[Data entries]
* * * * * * *
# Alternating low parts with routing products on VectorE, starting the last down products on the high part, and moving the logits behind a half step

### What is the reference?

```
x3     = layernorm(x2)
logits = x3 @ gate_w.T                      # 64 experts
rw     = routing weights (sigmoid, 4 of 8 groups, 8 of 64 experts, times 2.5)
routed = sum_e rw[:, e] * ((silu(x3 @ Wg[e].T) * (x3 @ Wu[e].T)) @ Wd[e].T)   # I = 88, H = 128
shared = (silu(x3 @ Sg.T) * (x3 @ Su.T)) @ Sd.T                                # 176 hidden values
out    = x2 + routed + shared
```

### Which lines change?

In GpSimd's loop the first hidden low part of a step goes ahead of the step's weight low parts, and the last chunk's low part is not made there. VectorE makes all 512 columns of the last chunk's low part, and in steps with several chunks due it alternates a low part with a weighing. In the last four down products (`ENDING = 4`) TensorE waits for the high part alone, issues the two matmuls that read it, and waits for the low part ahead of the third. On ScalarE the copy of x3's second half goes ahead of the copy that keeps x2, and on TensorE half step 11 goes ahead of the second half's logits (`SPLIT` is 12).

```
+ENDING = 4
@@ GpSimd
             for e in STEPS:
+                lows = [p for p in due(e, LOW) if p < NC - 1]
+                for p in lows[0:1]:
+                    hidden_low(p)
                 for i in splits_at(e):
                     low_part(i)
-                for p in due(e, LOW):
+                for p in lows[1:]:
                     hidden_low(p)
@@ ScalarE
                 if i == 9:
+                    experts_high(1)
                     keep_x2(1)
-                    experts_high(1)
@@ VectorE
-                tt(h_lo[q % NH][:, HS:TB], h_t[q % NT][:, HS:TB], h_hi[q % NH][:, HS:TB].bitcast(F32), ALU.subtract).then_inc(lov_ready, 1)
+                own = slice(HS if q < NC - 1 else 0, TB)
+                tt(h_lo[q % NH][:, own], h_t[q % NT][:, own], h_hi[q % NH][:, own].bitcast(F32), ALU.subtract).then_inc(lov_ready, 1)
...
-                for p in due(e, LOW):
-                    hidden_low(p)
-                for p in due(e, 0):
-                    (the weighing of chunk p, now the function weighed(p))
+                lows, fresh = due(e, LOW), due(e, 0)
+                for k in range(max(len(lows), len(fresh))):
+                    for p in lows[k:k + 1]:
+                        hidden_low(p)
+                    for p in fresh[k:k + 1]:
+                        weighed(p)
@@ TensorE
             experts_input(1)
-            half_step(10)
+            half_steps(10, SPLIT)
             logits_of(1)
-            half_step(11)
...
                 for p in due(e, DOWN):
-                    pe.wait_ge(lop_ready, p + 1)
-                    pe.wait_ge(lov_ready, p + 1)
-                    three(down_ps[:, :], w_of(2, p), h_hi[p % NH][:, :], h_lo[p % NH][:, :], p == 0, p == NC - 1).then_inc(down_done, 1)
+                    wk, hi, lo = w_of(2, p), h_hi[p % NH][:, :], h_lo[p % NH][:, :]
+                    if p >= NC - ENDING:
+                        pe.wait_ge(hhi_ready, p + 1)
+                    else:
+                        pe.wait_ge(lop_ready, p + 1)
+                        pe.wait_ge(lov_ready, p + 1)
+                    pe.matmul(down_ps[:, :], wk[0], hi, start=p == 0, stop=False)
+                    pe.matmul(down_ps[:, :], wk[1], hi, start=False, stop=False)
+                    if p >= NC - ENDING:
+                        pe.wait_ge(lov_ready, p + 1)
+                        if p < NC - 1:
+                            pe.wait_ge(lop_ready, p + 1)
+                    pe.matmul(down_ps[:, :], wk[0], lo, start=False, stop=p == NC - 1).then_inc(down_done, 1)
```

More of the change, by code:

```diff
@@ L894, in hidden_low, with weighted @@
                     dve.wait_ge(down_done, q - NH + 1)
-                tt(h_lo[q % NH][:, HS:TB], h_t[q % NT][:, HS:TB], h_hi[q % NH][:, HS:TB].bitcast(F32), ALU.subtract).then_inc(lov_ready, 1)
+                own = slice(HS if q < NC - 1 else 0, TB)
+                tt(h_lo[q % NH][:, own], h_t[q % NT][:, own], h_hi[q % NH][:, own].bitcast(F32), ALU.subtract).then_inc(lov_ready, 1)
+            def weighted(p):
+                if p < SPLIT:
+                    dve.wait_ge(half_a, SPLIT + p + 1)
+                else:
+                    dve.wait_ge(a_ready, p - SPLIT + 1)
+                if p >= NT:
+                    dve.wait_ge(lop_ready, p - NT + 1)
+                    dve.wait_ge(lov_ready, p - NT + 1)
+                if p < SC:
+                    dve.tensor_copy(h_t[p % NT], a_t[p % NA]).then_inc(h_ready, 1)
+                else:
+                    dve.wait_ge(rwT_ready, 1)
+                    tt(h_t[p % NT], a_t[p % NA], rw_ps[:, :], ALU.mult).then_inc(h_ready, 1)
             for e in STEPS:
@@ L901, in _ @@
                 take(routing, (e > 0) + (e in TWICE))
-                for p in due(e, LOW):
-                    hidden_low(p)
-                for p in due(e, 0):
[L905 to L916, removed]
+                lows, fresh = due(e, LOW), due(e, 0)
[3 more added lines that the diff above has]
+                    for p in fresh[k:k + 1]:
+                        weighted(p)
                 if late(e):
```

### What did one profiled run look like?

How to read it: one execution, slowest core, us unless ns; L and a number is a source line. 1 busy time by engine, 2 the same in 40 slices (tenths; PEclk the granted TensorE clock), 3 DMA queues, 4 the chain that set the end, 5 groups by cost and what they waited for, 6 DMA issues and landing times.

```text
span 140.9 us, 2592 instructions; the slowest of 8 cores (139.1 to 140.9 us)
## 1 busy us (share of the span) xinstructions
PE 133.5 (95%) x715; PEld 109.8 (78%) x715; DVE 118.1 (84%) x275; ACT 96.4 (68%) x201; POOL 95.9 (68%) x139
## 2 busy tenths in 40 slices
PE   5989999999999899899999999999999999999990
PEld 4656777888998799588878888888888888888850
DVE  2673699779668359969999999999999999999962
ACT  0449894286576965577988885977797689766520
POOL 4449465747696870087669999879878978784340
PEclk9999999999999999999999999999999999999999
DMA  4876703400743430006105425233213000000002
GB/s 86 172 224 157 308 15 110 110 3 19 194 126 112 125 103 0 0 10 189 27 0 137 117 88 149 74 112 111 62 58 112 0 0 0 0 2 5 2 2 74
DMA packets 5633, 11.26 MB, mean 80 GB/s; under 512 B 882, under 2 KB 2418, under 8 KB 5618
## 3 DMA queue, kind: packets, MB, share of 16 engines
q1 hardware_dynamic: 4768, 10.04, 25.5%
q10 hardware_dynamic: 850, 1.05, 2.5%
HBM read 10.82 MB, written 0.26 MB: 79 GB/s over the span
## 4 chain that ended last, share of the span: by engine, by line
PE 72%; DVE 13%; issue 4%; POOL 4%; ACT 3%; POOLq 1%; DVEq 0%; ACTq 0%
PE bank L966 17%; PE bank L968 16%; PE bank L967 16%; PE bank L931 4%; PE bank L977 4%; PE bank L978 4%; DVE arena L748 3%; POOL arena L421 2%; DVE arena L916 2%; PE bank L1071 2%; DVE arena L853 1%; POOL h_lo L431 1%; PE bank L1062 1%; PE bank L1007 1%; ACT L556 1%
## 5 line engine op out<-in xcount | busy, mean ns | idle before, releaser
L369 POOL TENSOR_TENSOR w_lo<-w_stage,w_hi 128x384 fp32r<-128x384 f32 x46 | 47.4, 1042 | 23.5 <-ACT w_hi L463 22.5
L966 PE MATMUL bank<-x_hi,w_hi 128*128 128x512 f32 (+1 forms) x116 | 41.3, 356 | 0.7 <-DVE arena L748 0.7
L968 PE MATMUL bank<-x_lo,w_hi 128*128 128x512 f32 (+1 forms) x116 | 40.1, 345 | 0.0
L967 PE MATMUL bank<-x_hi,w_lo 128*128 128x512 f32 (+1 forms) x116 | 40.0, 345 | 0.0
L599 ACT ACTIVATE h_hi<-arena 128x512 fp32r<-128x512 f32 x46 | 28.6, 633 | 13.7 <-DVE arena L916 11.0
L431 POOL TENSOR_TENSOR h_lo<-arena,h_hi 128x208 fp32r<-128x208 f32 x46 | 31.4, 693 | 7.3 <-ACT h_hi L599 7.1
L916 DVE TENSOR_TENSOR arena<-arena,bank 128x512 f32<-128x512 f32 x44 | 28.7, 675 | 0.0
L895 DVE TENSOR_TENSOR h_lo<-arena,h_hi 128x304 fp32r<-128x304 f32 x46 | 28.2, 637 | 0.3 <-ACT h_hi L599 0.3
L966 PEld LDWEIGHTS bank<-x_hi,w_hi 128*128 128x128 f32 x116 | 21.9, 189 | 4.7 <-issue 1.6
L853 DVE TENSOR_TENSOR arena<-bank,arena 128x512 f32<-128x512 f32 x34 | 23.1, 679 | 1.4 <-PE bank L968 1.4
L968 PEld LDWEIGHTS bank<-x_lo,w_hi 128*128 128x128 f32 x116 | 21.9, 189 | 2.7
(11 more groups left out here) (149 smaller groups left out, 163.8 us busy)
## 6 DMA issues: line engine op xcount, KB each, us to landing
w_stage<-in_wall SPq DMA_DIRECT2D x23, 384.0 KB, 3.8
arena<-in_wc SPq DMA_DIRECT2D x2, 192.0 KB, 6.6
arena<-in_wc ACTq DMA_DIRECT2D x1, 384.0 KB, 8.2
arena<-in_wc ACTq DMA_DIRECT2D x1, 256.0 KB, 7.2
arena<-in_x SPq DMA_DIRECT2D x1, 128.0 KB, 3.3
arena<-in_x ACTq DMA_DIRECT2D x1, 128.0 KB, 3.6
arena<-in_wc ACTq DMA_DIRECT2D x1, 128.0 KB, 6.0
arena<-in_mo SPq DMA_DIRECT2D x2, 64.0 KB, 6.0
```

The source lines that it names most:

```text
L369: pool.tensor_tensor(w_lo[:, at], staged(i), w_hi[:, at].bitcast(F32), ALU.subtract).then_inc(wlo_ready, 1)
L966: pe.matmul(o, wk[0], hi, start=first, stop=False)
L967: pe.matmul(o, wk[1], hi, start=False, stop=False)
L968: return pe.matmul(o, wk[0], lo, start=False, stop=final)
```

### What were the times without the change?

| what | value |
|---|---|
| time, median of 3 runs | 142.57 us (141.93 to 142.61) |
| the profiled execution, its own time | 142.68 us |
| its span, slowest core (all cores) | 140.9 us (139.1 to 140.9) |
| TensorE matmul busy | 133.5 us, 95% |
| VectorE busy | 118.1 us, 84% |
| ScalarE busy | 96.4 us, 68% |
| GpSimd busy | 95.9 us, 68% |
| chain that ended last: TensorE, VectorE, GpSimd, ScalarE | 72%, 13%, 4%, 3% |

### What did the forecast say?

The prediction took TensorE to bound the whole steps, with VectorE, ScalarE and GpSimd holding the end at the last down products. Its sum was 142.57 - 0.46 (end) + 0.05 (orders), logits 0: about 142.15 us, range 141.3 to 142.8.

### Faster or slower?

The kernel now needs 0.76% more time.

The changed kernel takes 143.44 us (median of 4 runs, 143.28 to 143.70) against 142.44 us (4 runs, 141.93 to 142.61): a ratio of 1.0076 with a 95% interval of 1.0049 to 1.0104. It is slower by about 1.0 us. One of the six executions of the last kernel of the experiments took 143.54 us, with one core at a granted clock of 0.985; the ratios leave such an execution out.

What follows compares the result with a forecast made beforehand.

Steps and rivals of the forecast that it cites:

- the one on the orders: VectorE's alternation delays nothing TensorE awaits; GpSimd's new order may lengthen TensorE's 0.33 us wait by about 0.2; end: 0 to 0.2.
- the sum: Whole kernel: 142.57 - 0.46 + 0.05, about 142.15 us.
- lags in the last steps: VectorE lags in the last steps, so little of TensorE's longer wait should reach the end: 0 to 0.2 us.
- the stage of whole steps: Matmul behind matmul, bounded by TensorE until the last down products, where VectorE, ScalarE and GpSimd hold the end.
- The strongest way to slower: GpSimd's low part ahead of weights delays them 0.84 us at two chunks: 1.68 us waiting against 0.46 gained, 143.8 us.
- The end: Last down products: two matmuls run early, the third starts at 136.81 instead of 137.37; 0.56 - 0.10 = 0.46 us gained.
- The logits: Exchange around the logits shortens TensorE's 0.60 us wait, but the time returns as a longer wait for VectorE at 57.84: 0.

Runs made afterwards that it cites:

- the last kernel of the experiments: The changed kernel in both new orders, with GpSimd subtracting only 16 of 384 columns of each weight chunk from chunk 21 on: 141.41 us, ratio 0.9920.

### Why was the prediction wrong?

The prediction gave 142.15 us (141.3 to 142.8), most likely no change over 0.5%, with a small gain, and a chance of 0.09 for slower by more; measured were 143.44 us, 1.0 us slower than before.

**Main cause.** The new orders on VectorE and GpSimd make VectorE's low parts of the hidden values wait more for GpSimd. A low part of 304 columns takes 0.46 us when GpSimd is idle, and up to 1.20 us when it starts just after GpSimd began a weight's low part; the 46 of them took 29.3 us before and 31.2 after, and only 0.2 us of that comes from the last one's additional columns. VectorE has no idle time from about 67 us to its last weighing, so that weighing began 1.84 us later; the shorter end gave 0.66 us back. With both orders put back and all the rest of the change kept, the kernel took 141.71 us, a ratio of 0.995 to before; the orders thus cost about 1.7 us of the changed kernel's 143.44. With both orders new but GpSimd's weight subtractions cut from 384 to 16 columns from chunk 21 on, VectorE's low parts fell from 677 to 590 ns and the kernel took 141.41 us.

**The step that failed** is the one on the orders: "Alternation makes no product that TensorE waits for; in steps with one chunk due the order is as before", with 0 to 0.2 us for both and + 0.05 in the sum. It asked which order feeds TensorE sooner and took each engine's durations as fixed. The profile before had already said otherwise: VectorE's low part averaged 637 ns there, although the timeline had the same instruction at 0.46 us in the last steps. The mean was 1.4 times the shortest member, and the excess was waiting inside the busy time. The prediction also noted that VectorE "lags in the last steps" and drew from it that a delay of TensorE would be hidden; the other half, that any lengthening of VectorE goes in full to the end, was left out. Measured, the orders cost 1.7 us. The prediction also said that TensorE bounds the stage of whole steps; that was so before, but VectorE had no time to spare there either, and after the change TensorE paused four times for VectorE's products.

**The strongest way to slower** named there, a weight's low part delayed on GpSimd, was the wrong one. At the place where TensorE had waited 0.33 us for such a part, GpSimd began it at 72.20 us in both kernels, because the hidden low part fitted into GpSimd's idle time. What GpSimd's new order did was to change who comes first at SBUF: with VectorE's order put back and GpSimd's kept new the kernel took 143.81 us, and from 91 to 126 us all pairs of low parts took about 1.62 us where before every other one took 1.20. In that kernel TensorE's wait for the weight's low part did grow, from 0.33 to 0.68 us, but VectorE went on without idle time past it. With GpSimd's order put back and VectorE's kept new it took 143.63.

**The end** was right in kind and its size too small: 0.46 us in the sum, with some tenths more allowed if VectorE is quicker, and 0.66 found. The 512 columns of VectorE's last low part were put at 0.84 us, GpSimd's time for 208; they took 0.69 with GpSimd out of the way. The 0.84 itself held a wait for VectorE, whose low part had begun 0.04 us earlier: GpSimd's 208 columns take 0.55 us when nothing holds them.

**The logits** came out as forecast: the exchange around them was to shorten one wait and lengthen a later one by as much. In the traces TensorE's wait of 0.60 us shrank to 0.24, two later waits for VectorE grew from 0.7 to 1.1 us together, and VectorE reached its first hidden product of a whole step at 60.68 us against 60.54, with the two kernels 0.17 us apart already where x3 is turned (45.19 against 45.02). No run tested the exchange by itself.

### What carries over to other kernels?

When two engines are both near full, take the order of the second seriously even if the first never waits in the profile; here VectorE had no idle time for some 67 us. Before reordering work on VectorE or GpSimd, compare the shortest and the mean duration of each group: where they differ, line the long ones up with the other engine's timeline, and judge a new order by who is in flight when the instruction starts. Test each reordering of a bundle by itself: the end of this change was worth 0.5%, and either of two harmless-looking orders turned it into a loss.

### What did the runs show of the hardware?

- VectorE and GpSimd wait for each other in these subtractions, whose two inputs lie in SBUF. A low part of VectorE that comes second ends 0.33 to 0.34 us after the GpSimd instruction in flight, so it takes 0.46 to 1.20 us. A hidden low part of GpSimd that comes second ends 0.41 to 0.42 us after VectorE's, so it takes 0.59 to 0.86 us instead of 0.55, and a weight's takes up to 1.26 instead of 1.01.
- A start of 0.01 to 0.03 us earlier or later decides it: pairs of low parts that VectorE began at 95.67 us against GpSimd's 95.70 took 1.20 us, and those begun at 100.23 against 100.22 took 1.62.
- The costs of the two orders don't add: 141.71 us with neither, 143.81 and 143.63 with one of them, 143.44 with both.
* * * * * * *
* [Your task]:
Could you return exactly the stretch of the data above that starts at the line with "to 140.9) |" and ends at the line with "72%, 13%, 4%, 3% |", both lines included?

* [Solution]:
| its span, slowest core (all cores) | 140.9 us (139.1 to 140.9) |
| TensorE matmul busy | 133.5 us, 95% |
| VectorE busy | 118.1 us, 84% |
| ScalarE busy | 96.4 us, 68% |
| GpSimd busy | 95.9 us, 68% |
| chain that ended last: TensorE, VectorE, GpSimd, ScalarE | 72%, 13%, 4%, 3% |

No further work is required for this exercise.